Problem Solving

dddanny2006 wrote:There are 10 women and 3 men in room A. One person is picked at random from room A and moved to room B,
where there are already 3 women and 5 men. If a single person is then to be picked from room B, what is the
probability that a woman will be picked?
(A) 13/21 (B) 49/117 (C) 15/52 (D) 5/18 (E) 40/117

GMATGuruNY wrote:

dddanny2006 wrote:There are 10 women and 3 men in room A. One person is picked at random from room A and moved to room B,
where there are already 3 women and 5 men. If a single person is then to be picked from room B, what is the
probability that a woman will be picked?
(A) 13/21 (B) 49/117 (C) 15/52 (D) 5/18 (E) 40/117

P(X and Y) = P(X) * P(Y).
P(X or Y) = P(X) + P(Y).

Case 1: A WOMAN transfers from A to B and then a woman from B is chosen
P(woman transfers from A to B) = 10/13. (Of the 13 people in A, 10 are women.)
After the transfer, the number of women in B increases to 4, while the total number of people in B increases to 9.
P(woman is chosen from B) = 4/9.
Since we want both the first event AND the second event to happen, we MULTIPLY the fractions:
10/13 * 4/9 = 40/117.

Case 2: A MAN transfers from A to B and then a woman from B is chosen
P(man transfers from A to B) = 3/13. (Of the 13 people in A, 3 are men.)
After the transfer, the number of women in B remains 3, while the total number of people in B increases to 9.
P(woman is chosen from B) = 3/9.
Since we want both the first event AND the second event to happen, we MULTIPLY the fractions:
3/13 * 3/9 = 9/117.

Since the outcome will be favorable if Case 1 happens OR if Case 2 happens, we ADD the fractions:
40/117 + 9/117 = 49/117.

The correct answer is B.

dddanny2006 wrote:Instead of doing it this way
Why cant we just send one man to group B,and then check.Also send one woman to group B and then check.Why do we need to calculate probability of 10/13 and 3/13?We know for sure that either a man or a woman will make a move.

Please explain Mitch

GMATGuruNY wrote:

dddanny2006 wrote:Instead of doing it this way
Why cant we just send one man to group B,and then check.Also send one woman to group B and then check.Why do we need to calculate probability of 10/13 and 3/13?We know for sure that either a man or a woman will make a move.

Please explain Mitch

In Case 1, we get to choose from B 4 women out of 9 people ONLY IF A PRECEDING EVENT HAPPENS:
A WOMAN must first transfer from A to B.
Because there is only a 10/13 chance that this preceding event will occur, we must include 10/13 in our calculations.
P(1st event happens) = 10/13.
P(2nd event happens) = 4/9.
P(both events happen) = 10/13 * 4/9 = 40/117.
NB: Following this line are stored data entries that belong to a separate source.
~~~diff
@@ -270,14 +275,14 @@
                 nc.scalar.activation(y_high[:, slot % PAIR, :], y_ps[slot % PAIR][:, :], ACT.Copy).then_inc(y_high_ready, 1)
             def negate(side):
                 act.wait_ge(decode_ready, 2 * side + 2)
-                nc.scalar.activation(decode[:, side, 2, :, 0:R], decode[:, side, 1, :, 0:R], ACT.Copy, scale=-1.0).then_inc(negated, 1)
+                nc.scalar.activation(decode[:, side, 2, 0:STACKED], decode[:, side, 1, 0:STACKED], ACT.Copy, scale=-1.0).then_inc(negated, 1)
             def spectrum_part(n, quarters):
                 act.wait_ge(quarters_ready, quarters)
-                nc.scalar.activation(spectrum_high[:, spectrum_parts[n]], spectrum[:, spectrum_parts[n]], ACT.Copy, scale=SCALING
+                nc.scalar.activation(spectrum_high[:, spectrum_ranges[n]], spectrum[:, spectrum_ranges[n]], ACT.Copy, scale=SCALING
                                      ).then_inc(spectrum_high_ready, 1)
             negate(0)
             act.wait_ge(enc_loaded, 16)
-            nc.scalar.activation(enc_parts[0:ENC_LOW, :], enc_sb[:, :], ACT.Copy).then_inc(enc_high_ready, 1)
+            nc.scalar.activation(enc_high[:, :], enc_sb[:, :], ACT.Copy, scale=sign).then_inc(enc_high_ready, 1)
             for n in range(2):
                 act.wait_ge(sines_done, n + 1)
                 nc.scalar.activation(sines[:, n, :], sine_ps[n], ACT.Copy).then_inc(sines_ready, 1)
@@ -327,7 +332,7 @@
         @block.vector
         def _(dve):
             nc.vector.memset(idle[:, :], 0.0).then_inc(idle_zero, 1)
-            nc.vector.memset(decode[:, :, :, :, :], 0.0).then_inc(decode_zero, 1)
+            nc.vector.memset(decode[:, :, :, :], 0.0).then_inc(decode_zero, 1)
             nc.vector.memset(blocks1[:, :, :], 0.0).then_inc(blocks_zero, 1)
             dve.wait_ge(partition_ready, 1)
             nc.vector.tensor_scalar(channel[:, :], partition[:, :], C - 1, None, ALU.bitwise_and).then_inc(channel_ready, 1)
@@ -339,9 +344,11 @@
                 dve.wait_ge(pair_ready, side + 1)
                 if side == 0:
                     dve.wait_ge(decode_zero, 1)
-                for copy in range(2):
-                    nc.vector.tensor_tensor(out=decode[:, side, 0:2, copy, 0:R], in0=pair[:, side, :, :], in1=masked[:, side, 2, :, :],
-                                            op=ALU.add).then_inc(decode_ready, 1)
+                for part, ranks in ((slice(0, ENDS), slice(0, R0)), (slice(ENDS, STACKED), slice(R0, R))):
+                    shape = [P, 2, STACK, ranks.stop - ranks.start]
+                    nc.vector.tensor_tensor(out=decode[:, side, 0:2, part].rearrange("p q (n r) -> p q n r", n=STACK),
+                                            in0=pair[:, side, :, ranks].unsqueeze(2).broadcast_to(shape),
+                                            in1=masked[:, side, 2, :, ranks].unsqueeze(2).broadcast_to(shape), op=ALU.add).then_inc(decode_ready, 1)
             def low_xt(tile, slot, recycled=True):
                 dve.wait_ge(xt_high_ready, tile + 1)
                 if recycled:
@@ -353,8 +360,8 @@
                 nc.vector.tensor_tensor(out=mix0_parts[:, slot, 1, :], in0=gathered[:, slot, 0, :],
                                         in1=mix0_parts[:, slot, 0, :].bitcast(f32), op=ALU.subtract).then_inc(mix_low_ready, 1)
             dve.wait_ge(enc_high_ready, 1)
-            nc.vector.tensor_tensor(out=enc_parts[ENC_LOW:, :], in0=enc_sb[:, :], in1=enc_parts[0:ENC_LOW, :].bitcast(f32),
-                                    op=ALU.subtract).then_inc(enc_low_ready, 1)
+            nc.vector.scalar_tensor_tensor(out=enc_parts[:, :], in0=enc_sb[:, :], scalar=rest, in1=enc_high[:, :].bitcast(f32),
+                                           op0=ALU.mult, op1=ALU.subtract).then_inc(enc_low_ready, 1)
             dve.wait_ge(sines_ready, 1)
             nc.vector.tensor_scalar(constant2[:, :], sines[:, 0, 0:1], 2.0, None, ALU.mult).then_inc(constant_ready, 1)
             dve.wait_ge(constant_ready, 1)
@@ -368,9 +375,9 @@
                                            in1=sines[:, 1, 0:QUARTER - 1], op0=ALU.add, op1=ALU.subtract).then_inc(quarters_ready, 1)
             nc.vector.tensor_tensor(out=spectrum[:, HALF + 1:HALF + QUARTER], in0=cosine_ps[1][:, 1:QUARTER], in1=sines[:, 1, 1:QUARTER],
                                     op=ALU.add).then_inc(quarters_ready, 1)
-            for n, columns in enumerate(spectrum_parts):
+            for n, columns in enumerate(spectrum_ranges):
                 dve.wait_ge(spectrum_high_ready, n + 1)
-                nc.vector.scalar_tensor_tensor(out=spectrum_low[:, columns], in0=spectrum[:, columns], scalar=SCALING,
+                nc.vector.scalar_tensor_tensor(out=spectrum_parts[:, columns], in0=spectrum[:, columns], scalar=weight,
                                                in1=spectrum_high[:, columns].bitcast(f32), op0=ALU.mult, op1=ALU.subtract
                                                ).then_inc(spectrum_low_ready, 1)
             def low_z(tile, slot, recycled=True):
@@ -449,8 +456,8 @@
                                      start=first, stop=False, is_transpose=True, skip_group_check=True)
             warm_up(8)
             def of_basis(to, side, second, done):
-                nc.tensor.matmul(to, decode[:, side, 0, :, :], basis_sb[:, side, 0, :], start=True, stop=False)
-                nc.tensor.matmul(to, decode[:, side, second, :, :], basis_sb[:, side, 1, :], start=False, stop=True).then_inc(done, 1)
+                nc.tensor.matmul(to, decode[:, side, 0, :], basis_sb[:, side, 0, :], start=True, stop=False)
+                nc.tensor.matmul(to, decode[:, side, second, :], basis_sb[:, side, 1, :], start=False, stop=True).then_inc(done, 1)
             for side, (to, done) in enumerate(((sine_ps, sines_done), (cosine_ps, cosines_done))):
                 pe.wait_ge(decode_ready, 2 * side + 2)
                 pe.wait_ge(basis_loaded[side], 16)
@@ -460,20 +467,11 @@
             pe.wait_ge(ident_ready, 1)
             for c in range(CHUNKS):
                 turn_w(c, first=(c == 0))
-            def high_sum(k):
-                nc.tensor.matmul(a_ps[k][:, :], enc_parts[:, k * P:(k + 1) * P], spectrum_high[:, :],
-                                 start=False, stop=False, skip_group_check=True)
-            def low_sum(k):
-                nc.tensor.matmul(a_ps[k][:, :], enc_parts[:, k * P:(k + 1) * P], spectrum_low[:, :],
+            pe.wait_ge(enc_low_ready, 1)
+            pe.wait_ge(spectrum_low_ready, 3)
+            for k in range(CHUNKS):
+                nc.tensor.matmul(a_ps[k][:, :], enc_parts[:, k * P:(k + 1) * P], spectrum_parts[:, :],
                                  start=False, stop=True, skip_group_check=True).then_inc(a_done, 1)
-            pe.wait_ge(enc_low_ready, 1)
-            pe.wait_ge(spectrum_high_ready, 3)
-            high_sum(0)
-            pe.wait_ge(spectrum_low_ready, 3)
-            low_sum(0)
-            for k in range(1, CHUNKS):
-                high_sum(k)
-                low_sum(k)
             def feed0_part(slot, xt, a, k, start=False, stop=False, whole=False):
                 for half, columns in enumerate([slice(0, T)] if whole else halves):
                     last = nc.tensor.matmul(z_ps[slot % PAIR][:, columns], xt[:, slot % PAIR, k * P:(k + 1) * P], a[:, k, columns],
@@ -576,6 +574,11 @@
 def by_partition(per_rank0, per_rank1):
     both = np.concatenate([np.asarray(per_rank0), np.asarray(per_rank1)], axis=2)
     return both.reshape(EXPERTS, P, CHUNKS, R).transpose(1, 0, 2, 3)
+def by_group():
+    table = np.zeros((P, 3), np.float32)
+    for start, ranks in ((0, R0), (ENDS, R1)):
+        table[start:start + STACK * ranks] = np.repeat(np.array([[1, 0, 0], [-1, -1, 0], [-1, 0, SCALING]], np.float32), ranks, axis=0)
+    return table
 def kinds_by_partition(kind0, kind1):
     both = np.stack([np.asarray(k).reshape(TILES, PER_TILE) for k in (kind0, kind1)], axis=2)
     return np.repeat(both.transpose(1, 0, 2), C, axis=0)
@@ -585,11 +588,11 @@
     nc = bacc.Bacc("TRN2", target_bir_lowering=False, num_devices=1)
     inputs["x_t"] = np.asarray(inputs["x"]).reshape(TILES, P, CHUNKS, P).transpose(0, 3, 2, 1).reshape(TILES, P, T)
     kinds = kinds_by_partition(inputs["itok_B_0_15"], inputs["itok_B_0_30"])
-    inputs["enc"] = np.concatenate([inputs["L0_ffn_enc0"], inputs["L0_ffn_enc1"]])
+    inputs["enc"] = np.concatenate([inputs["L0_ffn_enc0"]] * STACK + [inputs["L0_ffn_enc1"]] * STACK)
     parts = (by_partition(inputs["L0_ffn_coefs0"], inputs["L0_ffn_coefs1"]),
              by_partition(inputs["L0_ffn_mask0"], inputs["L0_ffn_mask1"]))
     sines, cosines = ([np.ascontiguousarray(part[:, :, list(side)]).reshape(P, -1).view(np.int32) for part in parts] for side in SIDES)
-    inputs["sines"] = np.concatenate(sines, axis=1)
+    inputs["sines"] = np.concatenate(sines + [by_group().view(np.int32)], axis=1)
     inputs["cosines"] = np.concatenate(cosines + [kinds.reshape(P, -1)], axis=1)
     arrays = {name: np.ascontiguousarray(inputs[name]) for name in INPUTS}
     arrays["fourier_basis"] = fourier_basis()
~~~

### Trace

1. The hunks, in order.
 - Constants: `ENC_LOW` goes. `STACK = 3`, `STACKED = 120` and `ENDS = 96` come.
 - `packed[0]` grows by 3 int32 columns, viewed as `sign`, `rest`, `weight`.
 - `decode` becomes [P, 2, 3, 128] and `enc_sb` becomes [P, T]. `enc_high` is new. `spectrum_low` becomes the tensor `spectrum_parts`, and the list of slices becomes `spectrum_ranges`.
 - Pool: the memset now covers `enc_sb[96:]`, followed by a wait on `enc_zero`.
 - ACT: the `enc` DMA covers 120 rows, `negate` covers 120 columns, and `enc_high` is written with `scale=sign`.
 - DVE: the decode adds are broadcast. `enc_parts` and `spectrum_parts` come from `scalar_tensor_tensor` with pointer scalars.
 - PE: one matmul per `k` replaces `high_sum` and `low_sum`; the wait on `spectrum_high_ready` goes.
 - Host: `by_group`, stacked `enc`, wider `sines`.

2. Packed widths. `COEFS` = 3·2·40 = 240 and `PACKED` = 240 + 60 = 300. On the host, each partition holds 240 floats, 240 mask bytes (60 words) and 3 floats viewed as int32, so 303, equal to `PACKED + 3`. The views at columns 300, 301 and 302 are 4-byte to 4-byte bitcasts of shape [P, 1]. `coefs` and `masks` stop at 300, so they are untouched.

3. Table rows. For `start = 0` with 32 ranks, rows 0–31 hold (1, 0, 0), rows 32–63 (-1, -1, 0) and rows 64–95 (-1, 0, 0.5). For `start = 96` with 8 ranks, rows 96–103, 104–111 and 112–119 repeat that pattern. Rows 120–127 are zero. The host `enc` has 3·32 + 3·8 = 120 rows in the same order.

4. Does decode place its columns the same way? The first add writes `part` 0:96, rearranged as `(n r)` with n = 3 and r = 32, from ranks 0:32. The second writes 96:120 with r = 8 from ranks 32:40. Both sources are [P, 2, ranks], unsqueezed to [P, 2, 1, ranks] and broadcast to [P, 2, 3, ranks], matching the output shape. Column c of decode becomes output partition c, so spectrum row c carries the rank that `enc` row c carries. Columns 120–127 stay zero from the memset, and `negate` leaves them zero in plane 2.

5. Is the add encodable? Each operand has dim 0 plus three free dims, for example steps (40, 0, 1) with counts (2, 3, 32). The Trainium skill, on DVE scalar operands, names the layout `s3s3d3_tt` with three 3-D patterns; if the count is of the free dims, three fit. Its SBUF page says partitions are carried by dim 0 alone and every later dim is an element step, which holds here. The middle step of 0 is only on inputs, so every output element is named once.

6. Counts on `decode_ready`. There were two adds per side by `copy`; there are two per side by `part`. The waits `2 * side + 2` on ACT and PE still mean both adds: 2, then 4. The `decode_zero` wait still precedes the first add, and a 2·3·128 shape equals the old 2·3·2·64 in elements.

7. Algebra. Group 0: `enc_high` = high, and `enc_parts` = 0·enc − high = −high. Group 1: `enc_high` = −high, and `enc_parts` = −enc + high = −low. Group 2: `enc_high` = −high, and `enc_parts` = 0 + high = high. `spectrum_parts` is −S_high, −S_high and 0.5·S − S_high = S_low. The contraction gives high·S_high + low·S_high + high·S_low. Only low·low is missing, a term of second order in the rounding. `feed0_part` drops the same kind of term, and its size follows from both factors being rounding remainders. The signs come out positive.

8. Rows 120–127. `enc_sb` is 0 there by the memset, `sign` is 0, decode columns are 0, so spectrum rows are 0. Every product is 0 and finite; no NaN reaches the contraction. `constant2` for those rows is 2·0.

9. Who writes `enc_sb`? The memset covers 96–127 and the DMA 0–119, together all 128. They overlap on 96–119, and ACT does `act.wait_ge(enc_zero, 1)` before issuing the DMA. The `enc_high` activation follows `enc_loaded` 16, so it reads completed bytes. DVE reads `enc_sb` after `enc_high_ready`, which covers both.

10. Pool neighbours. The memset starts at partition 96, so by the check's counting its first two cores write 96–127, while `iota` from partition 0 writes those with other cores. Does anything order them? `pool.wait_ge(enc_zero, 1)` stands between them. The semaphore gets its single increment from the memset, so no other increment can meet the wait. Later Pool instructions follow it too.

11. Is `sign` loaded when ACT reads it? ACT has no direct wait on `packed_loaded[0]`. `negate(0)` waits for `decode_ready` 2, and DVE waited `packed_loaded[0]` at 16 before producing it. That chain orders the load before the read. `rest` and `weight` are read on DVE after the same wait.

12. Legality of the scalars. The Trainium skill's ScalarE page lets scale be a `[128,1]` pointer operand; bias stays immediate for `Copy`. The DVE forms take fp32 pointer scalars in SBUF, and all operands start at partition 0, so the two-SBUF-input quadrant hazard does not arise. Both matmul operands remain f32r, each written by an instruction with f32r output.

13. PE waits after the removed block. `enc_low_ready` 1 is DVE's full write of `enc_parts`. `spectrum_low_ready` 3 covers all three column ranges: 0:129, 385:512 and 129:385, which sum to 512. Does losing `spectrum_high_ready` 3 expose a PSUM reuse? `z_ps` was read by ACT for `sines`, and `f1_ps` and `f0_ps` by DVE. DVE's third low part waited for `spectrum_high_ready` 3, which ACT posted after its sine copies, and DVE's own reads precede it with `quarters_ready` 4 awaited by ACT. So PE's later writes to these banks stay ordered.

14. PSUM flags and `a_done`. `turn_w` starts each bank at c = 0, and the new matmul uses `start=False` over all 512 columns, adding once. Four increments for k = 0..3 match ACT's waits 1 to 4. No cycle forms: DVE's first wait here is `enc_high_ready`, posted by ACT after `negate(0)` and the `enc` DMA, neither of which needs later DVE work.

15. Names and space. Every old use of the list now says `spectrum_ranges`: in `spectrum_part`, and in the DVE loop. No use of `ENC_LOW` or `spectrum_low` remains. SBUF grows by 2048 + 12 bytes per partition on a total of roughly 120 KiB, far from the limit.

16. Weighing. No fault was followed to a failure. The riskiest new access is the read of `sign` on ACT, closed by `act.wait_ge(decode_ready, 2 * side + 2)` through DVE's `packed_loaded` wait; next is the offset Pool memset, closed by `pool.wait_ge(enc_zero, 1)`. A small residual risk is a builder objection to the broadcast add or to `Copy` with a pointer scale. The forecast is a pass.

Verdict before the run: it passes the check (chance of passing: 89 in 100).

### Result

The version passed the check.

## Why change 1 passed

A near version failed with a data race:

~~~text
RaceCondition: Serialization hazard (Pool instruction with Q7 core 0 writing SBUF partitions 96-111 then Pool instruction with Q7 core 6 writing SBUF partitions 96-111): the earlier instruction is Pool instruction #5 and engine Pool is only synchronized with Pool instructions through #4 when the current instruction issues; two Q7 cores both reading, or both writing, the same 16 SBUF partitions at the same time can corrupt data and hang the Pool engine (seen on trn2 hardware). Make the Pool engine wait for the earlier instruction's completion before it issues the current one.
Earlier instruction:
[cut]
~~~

In Case 2, we get to choose from B 3 women out of 9 people ONLY IF A PRECEDING EVENT HAPPENS:
A MAN must first transfer from A to B.
Because there is only a 3/13 chance that this preceding event will occur, we must include 3/13 in our calculations.
P(1st event happens) = 3/13.
P(2nd event happens) = 3/9.
P(both events happen) = 3/13 * 3/9 = 9/117.

dddanny2006 wrote:Aren't we guaranteed that either a man or a woman will make the move?Either one will happen right?

Kaustubhk wrote:HI Mitch,

Let me ask you one thing, if the question was framed like

There are 10 women and 3 men in room A. One women is picked at random from room A and moved to room B, where there are already 3 women and 5 men. If a single person is then to be picked from room B, what is the probability that a woman will be picked?

The answer in this case will be 40/117 right?

Because it explicitly mentions women getting transferred from Room A to Room B ,we need only one scenario in this case.

Cheers!!!

Kaustubhk wrote:Hi Mitch,

This is a bit confusing why should't we consider the probability of an earlier event? Is it because it is guareented?